That’s the question Elizabeth Barker has fielded over and over as schools have prepared to reopen. But it’s the one question that Barker, a special education expert with NWEA, a nonprofit data and assessment provider, can’t answer.

Because students in special education, by definition, require individualized support, there is no such thing as a model lesson. She does, however, point to four ingredients for effective special education during in-person schooling that should guide educators as they look for ways to engage students with disabilities in distance learning.

1. Individual or small group instruction is crucial to successful in-person special education and will be key to making interventions effective in distance learning. Recommendations from the Annenberg Institute at Brown University, part of the EdResearch for Recovery Project, include having paraprofessionals take over scoring exams and completing paperwork to free up special education teachers to use their specialized expertise in one-on-one settings.

Some states allow in-person supports for students with disabilities. In Maryland and California, some providers may visit children’s homes.
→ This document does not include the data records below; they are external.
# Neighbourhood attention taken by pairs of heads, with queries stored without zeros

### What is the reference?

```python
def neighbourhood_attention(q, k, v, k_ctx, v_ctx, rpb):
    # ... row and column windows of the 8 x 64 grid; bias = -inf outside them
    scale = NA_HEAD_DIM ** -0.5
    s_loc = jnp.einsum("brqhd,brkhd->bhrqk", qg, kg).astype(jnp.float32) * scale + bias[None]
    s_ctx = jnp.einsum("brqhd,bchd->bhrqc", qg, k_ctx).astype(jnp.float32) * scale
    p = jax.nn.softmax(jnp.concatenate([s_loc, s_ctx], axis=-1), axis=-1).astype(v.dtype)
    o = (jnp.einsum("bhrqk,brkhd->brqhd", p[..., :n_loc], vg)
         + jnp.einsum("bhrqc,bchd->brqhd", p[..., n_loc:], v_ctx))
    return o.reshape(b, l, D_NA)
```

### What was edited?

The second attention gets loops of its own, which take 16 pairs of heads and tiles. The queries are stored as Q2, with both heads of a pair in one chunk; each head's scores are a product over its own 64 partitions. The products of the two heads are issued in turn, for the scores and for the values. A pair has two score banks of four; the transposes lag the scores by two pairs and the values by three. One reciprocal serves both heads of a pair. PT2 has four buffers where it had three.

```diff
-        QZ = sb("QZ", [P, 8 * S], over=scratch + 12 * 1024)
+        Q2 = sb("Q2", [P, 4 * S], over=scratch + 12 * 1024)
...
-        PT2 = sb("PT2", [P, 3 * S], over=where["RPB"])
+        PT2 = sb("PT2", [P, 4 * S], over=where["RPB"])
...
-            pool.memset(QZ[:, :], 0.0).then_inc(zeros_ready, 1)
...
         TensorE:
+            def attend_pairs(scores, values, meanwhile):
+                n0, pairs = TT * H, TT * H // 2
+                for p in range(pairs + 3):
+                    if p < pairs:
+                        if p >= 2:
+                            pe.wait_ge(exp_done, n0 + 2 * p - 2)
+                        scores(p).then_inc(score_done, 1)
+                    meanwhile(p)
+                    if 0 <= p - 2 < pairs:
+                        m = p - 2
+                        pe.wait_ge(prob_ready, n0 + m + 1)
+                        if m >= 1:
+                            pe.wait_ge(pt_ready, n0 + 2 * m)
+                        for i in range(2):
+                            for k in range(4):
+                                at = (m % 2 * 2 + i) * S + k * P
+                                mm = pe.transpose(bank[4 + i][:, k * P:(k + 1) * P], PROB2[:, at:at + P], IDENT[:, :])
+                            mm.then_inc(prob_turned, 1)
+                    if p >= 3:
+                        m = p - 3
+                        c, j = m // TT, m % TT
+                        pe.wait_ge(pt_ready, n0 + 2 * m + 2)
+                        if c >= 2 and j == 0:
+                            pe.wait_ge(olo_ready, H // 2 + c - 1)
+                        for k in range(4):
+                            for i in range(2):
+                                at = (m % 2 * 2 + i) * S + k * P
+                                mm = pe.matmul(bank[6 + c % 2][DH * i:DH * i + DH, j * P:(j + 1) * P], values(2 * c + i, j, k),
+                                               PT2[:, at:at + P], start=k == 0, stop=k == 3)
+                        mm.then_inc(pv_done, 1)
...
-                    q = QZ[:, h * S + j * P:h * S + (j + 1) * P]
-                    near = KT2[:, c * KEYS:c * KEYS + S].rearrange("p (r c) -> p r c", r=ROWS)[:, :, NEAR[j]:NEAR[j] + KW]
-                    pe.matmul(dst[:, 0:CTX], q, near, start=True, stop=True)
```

In Washington state, some students can attend meetings and receive services in school buildings with proper social distancing.

2.  Schools should also consider Universal Design for Learning, a framework that reviews everything from technology to curriculum with an eye toward removing barriers for students with unique needs. This might mean providing an audio version of a text or allowing them to dictate, rather than type, an answer.

If a school or district is buying platforms or digital materials to use in distance learning, it’s crucial to push for materials that have features that make them accessible. This might include closed captioning for hearing-impaired students, magnification for students with visual impairments and the ability to navigate with a keyboard, versus a mouse or touchpad.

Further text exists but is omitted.